El sopechoso de la matanza de Dallas, fallecido tras atrincherarse en un estacionamiento, dijo que quería matar a "policías blancos" y que no pertenecía a ningún grupo, indicó este viernes el jefe de la Policía de Dallas, David Brown, en una rueda de prensa.
"No vimos otra opción", justificó Brown, que indicó que el sospechoso se atrincheró durante más de una hora armado en un estacionamiento de Dallas mientras profería numerosas amenazas y aseguraba que "quería matar a gente blanca, especialmente a agentes de policía blancos".
El sospechoso, que disparó contra los agentes que intentaban convencerlo de que se rindiese, también aseguró que había colocado bombas en el predio en el que se encontraba y por todo el centro de la ciudad, lo que provocó la posterior búsqueda de los supuestos explosivos.
Revelan el momento exacto en que se desató la balacera en #Dallas https://t.co/juxkaqO7q8 pic.twitter.com/7yQDzR5FMH
— Radio Resistencia VZ (@RadioVZ) 8 de julio de 2016
La policía, que mantiene acordonado un amplio sector del centro de Dallas, descartó la existencia de explosivos tras registrar la zona.
Las autoridades aún investigando el ataque coordinado registrado anoche durante una protesta contra la violencia policial que se desarrollaba pacíficamente en el centro de Dallas y que ha dejado cinco agentes muertos, siete policías heridos y otros dos civiles heridos.
"El sospechoso dijo que no estaba afiliado a ningún grupo y que en esto estaba solo", aseguró Brown.
"Expresó que estaba enojado con el tema de 'la vida de los negros importa' y que estaba enfadado por las recientes muertes cometidas por policías", añadió Brown, el jefe de la policía local, que es de raza negra.
Terror en #Dallas Francotiradores asesinaron a tres policías y mas de una decena de heridos durante protesta.https://t.co/YZrGvb1TIO
— Noti Bomba (@notibomba) 8 de julio de 2016
El ataque se produjo cuando los manifestantes, al igual que ocurría en otras grandes ciudades del país, como Nueva York, Los Ángeles o Atlanta, protestaban por los últimos incidentes de violencia policial con tintes racistas registrados en Estados Unidos.

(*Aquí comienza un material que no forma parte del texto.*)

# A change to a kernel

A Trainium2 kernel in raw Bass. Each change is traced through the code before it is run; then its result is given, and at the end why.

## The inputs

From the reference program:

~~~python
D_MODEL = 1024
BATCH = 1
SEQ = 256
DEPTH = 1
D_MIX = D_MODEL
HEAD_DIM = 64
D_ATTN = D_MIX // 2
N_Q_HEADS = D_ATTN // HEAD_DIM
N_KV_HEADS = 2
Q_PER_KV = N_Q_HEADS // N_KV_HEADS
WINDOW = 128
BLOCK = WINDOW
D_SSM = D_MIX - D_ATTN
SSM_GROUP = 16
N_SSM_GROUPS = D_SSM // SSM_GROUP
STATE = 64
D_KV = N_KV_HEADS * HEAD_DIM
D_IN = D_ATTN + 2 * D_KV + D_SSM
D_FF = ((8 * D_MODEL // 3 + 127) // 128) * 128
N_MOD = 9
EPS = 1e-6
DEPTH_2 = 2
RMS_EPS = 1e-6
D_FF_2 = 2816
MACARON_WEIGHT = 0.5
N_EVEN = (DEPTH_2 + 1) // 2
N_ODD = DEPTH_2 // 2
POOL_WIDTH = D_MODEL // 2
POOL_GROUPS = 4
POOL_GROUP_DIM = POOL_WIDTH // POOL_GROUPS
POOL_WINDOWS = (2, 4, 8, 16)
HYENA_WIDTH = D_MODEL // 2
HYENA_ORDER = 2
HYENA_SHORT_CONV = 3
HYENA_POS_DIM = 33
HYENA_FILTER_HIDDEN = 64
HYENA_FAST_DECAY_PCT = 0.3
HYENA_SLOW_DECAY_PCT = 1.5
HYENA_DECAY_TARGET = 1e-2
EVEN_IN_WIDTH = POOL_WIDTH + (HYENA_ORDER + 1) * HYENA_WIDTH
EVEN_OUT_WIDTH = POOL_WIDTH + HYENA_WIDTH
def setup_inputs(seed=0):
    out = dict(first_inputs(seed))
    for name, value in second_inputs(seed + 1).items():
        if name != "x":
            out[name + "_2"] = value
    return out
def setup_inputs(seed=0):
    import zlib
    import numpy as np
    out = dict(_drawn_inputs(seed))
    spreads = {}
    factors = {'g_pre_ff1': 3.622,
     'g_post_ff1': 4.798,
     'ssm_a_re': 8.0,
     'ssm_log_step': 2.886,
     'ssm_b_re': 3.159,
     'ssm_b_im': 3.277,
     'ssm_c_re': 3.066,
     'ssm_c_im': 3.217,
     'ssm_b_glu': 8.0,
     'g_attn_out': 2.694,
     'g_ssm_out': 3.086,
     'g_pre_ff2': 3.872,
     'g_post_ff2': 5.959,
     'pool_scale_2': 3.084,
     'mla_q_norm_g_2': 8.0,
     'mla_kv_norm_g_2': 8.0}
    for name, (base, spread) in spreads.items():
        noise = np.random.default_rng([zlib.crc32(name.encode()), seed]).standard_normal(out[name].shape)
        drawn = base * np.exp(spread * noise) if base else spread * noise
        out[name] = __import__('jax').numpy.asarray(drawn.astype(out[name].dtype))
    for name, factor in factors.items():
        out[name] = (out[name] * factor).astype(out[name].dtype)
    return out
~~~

En concreto, la protesta se debía a la muerte de Alton Sterling, un hombre negro al que dos policías blancos dispararon el martes a quemarropa cuando lo tenían controlado en el suelo en Baton Rouge, en el estado sureño de Luisiana, y del joven Philando Castile, muerto el miércoles en Falcon Heights, en Minesota, por disparos de un policía que le detuvo en su vehículo por una infracción de tráfico.
Estados Unidos ha vivido repetidos episodios de tensión racial desde hace más de un año, especialmente tras la muerte en Ferguson, en el estado de Misuri, en agosto de 2014, del joven negro Michael Brown a manos de un agente blanco que luego fue exonerado de todos los cargos.
El presidente Barack Obama dijo que esas muertes "no son incidentes aislados" y que se trata de uno de los "desafíos más importantes dentro de nuestro sistema de Justicia Penal, de las asimetrías ancladas en lo racial que aparecen a lo largo de nuestro sistema año tras año".